§ **Activity**
In the entries that follow, the lines from the one with "1. Hunks in order." through the one with "vector engine only." are the ones to write out, exactly and with both ends included. Nothing else should appear.

§ **Task data**
=====
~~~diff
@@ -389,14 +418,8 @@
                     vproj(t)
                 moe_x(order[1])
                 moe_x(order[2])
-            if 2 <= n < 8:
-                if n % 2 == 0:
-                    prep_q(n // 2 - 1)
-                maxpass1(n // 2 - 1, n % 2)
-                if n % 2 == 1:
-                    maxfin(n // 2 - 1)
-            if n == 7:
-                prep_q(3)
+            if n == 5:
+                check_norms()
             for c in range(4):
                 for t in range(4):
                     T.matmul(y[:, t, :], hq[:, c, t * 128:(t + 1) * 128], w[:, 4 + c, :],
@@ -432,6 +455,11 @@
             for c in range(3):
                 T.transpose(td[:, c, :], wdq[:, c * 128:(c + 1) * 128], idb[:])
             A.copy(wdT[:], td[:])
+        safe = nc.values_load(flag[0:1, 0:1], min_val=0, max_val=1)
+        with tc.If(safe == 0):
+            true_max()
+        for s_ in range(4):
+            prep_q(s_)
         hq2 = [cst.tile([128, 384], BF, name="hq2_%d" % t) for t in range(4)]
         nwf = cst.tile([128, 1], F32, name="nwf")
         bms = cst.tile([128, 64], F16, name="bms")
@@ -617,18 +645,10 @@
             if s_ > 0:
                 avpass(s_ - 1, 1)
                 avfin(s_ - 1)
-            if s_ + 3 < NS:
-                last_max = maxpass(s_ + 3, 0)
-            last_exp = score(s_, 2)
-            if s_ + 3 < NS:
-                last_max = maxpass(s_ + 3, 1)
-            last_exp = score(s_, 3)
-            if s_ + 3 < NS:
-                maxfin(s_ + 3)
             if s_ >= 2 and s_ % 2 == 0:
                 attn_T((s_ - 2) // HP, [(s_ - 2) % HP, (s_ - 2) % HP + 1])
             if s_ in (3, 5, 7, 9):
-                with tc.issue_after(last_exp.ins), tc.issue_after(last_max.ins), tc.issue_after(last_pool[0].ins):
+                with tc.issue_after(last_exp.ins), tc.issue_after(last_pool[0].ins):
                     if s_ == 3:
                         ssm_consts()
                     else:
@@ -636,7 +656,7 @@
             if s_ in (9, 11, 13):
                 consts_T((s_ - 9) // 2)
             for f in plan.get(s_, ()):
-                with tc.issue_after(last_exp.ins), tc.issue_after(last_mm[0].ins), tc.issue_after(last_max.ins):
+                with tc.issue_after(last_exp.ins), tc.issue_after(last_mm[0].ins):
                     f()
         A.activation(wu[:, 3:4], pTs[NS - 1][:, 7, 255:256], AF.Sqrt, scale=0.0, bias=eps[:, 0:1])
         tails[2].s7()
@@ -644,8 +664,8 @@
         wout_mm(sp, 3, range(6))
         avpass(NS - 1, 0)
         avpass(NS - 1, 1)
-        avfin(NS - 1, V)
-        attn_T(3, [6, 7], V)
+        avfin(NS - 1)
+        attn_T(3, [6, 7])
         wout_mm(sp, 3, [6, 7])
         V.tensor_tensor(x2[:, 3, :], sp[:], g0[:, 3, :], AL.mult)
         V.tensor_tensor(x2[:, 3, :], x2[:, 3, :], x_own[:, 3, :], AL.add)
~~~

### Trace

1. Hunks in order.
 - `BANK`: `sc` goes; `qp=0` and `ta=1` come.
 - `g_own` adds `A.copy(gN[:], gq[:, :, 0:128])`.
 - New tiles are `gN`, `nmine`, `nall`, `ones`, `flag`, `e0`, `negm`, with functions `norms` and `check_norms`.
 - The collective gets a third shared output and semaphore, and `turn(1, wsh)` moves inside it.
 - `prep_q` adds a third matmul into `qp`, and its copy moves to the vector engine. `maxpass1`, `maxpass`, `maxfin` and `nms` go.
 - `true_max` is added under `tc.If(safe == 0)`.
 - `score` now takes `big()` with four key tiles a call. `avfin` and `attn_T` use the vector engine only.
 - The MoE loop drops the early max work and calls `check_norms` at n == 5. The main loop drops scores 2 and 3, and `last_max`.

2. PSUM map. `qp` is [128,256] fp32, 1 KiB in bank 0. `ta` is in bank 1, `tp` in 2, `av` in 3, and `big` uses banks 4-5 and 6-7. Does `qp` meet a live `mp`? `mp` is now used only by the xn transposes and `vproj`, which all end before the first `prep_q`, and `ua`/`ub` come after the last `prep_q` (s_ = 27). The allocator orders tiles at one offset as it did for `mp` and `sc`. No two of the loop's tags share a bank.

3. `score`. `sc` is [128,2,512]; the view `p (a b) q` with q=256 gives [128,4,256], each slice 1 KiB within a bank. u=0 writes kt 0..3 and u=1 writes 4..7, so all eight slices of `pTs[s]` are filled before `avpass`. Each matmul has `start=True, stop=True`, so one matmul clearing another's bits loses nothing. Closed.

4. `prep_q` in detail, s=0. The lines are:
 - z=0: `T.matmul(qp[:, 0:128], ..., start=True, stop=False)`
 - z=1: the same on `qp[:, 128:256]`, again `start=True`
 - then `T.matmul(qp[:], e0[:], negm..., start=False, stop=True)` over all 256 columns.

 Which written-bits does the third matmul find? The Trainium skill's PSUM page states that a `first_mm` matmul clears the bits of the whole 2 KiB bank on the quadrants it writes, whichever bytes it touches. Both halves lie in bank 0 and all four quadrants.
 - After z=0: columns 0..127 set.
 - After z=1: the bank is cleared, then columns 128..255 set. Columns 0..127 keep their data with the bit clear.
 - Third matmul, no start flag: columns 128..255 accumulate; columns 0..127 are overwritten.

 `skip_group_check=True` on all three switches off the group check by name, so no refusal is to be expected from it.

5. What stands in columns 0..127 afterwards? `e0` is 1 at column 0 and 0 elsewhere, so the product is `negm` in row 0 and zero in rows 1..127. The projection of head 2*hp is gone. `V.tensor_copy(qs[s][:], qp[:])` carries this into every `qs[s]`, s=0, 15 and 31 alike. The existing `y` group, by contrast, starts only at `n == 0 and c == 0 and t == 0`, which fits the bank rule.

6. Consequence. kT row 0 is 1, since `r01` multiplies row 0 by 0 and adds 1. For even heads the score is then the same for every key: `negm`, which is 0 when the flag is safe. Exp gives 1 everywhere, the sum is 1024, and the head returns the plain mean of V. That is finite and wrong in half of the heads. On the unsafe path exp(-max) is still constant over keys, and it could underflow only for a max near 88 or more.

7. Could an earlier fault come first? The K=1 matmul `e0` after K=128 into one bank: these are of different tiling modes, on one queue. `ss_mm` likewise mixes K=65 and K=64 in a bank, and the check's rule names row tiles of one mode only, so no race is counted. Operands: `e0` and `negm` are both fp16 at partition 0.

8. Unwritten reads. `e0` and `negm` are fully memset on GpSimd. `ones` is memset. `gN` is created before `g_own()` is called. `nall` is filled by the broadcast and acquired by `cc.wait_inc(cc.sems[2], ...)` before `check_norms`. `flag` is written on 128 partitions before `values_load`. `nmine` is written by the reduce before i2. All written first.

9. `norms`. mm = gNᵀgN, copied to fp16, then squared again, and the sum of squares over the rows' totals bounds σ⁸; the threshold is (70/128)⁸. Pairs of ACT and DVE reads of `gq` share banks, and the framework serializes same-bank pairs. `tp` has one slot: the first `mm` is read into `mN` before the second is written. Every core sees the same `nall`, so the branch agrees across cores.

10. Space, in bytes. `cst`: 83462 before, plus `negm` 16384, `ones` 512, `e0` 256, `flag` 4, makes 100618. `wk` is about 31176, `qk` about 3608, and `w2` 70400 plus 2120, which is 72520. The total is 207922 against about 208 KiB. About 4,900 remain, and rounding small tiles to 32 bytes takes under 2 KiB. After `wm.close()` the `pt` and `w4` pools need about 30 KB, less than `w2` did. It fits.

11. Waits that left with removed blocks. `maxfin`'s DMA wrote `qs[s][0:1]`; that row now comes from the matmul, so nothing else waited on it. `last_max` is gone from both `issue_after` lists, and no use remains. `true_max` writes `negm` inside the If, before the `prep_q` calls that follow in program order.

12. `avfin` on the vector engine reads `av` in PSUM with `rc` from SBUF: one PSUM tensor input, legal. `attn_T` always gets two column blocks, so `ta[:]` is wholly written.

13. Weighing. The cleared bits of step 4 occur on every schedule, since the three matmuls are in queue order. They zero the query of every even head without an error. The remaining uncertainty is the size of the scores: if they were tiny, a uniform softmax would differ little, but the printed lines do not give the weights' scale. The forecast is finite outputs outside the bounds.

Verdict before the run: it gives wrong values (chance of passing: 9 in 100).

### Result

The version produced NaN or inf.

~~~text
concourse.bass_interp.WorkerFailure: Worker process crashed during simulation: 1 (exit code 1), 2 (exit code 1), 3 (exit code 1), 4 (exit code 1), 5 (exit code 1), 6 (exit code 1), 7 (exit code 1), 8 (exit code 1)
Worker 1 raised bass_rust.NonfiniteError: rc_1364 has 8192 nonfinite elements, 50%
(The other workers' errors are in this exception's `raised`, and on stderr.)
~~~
=====
§ **Solution for this problem**
1. Hunks in order.
 - `BANK`: `sc` goes; `qp=0` and `ta=1` come.
 - `g_own` adds `A.copy(gN[:], gq[:, :, 0:128])`.
 - New tiles are `gN`, `nmine`, `nall`, `ones`, `flag`, `e0`, `negm`, with functions `norms` and `check_norms`.
 - The collective gets a third shared output and semaphore, and `turn(1, wsh)` moves inside it.
 - `prep_q` adds a third matmul into `qp`, and its copy moves to the vector engine. `maxpass1`, `maxpass`, `maxfin` and `nms` go.
 - `true_max` is added under `tc.If(safe == 0)`.
 - `score` now takes `big()` with four key tiles a call. `avfin` and `attn_T` use the vector engine only.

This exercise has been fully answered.